Beginning in the 1970's and continuing through the 1980's, the Islamic Republic of Iran underwent an unprecedented period of high fertility rates coupled with fast-falling mortality rates. This phenomenon has contributed to the creation of a 'youth bulge'. With half of Iran's population currently under the age of twenty-five, and, only five percent of the countries population over the age of sixty-five, Iran's fast-growing yet rigid economy is failing to create the number of employment opportunities necessary to satisfy this potentially revolutionary sub-sect of society.

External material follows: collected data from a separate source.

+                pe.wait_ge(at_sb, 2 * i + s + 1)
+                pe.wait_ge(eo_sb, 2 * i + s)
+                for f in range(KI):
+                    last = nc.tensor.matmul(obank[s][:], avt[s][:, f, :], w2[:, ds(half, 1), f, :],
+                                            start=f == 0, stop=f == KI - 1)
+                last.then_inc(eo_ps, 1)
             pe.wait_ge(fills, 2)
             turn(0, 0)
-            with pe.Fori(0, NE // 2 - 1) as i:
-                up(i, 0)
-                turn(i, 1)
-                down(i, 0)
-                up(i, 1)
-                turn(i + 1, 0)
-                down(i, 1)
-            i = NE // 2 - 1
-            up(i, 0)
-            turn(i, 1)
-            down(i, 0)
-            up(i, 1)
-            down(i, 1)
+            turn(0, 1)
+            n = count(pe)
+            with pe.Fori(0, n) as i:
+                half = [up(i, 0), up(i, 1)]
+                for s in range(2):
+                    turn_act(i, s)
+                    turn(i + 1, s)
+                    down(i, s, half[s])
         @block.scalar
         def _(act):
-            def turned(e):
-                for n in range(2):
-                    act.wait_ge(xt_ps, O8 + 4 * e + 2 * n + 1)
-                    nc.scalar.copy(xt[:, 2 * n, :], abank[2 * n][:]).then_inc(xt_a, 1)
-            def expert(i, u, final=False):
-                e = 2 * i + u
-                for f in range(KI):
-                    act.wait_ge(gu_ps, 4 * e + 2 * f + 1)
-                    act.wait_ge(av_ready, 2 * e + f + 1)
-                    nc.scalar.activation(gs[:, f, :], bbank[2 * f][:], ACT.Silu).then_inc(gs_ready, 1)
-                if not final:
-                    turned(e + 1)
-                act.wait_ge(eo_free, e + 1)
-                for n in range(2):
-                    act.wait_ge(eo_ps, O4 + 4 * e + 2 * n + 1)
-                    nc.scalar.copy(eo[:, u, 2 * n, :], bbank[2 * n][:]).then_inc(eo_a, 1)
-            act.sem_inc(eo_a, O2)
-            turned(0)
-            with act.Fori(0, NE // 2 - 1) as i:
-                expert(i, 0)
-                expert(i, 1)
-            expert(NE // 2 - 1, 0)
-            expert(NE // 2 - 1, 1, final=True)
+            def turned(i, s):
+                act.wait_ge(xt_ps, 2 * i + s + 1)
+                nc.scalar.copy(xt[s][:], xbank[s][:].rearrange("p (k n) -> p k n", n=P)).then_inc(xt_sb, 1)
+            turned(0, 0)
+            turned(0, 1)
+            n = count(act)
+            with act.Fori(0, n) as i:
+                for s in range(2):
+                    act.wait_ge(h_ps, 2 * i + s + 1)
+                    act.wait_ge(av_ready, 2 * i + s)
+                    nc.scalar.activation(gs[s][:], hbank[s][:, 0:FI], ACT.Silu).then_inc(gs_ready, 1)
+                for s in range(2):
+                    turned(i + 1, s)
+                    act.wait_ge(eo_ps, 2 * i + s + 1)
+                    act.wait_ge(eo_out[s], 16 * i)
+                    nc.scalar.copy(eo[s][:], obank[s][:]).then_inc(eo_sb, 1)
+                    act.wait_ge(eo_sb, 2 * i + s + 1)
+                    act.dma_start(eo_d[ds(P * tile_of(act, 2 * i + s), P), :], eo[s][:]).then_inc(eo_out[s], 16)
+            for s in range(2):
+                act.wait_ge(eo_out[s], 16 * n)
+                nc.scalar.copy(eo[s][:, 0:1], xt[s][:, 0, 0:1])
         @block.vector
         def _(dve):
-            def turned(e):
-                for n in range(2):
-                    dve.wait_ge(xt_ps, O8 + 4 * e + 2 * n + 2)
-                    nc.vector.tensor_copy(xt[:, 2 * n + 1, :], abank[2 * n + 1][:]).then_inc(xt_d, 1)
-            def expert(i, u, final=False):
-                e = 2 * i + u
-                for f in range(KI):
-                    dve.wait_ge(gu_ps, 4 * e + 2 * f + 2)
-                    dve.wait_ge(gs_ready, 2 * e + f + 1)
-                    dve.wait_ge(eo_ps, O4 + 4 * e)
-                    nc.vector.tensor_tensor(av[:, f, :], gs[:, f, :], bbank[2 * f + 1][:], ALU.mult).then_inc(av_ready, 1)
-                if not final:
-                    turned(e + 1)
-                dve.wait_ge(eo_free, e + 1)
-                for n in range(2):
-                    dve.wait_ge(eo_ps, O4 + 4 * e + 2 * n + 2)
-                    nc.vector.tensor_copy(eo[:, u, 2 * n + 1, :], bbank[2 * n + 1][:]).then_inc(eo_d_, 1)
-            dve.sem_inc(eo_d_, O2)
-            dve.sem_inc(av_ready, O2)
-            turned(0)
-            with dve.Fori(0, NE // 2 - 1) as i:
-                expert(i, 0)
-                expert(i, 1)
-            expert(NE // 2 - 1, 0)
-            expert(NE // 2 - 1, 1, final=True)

The greater Middle East is experiencing similar challenges, with the regions youth unemployment rate at twenty-five percent, and with first-time job seekers, aged between 15-24, accounting for more than fifty-percent of the regions unemployed.

What does this mean for Iran's society? And moreover, how should policy-makers take into account these circumstances when formulating the world's approach to Iran's nuclear weapons program?

Currently, Iran's labor force is growing at a rate of 3.4% annually, which translates into 1.2 million new Iranian youths entering the workforce every year. Concurrently, Iran only yields 300,000 newly minted retirees every year, which means hundreds of thousands of additional jobs need to be created annually in order to accommodate the 'youth bulge'.

Young people with university or vocational degrees face severe difficulties in securing employment, even in the public-sector, where long queues have created circumstances where the duration an Iranian youth entering the job market waits for employment can still be measured in years.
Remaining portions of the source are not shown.